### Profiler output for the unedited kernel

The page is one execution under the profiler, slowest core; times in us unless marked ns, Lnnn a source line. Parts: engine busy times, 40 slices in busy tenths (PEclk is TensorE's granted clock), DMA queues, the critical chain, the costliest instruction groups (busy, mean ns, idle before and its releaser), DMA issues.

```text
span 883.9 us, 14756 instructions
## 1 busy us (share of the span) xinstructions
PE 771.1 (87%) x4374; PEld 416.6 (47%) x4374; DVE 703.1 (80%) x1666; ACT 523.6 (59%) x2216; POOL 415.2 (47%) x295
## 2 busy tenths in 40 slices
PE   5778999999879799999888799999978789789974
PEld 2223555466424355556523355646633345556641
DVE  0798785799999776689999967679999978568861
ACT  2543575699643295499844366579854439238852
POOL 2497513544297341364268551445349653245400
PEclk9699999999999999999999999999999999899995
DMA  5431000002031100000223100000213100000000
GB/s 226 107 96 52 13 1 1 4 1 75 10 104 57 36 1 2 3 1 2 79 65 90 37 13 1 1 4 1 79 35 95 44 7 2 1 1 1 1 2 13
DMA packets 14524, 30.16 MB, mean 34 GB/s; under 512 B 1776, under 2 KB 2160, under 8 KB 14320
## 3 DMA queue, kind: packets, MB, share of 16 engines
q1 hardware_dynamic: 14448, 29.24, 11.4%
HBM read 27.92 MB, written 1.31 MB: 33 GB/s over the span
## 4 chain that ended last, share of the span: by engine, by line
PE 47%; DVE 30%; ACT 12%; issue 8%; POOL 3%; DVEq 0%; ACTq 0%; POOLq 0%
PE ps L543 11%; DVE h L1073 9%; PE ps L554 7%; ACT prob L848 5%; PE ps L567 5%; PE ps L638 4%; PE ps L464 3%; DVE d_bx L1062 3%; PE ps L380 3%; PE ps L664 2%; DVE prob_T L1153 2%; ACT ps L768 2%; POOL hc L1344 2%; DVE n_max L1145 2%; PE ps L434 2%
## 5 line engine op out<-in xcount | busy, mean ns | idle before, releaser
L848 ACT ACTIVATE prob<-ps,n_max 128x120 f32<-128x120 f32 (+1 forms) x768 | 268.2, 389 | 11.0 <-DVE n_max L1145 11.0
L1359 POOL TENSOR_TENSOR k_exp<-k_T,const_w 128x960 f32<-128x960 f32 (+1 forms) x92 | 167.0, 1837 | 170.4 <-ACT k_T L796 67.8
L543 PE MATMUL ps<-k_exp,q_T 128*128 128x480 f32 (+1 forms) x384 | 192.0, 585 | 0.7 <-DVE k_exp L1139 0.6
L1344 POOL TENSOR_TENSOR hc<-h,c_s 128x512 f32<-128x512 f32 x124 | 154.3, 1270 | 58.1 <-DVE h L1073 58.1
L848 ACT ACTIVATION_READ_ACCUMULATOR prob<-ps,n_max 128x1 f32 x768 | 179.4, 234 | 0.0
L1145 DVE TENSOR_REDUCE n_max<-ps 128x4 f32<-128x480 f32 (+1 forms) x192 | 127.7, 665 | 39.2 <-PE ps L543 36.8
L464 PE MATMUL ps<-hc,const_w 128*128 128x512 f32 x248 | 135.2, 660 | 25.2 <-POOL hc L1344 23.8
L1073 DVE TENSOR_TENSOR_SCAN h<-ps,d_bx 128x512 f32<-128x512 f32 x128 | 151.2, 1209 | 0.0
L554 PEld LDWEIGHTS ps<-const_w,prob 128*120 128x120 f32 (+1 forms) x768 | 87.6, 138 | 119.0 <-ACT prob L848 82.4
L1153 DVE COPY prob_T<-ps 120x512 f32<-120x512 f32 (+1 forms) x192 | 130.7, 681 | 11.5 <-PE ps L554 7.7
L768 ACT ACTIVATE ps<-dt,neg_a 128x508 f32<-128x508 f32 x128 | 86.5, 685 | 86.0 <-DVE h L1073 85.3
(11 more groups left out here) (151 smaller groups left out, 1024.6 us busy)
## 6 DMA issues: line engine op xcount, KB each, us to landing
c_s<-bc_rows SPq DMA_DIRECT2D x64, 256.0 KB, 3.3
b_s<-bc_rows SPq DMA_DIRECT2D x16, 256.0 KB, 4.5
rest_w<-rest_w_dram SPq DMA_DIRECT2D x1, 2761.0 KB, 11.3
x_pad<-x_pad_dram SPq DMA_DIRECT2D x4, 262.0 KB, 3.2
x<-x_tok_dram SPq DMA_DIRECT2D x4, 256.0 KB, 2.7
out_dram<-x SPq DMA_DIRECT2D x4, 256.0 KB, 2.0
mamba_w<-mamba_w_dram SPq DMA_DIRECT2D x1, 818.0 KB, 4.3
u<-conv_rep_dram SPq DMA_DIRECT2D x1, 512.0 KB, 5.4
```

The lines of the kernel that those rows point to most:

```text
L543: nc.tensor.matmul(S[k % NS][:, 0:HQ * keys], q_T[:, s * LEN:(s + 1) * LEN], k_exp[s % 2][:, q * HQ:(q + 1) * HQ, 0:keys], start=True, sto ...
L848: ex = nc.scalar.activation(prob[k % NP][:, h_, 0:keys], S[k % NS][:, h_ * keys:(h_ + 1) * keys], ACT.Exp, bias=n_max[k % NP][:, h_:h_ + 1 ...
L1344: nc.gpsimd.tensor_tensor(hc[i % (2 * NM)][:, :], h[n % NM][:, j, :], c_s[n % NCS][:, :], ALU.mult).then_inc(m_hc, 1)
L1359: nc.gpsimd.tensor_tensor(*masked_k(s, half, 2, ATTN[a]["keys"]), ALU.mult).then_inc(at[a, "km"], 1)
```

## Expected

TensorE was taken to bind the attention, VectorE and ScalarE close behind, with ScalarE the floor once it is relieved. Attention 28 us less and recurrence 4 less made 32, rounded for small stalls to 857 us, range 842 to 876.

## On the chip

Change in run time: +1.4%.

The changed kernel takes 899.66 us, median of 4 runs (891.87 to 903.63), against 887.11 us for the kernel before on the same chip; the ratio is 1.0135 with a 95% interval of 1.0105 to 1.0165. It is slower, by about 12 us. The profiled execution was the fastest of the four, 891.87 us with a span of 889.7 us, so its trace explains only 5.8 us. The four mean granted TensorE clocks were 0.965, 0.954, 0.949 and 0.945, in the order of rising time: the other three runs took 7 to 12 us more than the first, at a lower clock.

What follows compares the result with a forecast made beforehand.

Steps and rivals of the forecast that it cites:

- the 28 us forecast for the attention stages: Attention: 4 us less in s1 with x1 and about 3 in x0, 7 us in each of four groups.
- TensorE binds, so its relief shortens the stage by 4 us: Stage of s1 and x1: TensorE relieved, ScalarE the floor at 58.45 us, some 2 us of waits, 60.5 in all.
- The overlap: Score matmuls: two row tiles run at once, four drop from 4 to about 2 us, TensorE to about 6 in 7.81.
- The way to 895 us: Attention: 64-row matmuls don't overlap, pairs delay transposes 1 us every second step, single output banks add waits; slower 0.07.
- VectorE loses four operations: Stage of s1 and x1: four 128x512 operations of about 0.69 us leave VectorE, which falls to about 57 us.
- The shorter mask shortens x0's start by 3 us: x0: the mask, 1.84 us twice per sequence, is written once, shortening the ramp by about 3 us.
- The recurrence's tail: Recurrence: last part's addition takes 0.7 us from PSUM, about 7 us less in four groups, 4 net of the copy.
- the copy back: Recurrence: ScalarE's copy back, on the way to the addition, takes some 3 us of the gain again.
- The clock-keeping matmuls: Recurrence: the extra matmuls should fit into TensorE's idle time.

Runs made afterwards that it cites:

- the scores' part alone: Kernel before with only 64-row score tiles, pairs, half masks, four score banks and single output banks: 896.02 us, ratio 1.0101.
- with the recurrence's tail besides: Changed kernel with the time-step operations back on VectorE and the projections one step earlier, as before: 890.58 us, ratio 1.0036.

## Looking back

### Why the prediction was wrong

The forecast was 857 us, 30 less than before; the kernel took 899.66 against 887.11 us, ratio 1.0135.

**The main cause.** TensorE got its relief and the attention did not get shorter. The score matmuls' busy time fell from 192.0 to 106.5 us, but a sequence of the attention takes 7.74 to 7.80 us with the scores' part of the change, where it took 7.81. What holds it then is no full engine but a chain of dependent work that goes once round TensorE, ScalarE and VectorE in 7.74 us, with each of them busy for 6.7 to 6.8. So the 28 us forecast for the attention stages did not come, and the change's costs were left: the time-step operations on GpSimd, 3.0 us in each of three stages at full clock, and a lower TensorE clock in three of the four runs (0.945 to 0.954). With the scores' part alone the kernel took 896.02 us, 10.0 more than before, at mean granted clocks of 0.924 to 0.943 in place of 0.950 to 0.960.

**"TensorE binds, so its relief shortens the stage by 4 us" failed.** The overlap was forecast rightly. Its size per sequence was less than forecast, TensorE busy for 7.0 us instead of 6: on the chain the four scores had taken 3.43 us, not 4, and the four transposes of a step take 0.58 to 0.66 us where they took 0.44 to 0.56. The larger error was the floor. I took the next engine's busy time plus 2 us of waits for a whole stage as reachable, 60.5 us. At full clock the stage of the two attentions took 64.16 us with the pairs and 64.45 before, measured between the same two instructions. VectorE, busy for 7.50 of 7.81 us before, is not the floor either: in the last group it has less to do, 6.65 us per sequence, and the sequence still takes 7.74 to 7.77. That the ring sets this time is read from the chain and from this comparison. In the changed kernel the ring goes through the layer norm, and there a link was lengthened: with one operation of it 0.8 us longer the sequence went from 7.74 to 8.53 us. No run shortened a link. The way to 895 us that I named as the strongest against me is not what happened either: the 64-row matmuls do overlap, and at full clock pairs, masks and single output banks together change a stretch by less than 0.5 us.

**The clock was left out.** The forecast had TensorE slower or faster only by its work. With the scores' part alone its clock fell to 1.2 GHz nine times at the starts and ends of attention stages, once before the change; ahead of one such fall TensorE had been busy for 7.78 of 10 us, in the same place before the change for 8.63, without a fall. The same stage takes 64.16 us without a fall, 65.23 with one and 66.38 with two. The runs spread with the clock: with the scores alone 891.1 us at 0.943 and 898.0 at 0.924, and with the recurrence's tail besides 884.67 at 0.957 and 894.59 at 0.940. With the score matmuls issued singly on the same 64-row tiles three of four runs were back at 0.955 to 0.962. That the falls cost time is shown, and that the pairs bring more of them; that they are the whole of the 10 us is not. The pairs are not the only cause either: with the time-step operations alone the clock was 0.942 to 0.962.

■ What is required
Please reproduce the lines from the line with "TensorE was taken" to the line with "- The overlap: Score", both ends included, exactly as they appear above.

■ The answer
TensorE was taken to bind the attention, VectorE and ScalarE close behind, with ScalarE the floor once it is relieved. Attention 28 us less and recurrence 4 less made 32, rounded for small stalls to 857 us, range 842 to 876.

## On the chip

Change in run time: +1.4%.

The changed kernel takes 899.66 us, median of 4 runs (891.87 to 903.63), against 887.11 us for the kernel before on the same chip; the ratio is 1.0135 with a 95% interval of 1.0105 to 1.0165. It is slower, by about 12 us. The profiled execution was the fastest of the four, 891.87 us with a span of 889.7 us, so its trace explains only 5.8 us. The four mean granted TensorE clocks were 0.965, 0.954, 0.949 and 0.945, in the order of rising time: the other three runs took 7 to 12 us more than the first, at a lower clock.

What follows compares the result with a forecast made beforehand.

Steps and rivals of the forecast that it cites:

- the 28 us forecast for the attention stages: Attention: 4 us less in s1 with x1 and about 3 in x0, 7 us in each of four groups.
- TensorE binds, so its relief shortens the stage by 4 us: Stage of s1 and x1: TensorE relieved, ScalarE the floor at 58.45 us, some 2 us of waits, 60.5 in all.
- The overlap: Score matmuls: two row tiles run at once, four drop from 4 to about 2 us, TensorE to about 6 in 7.81.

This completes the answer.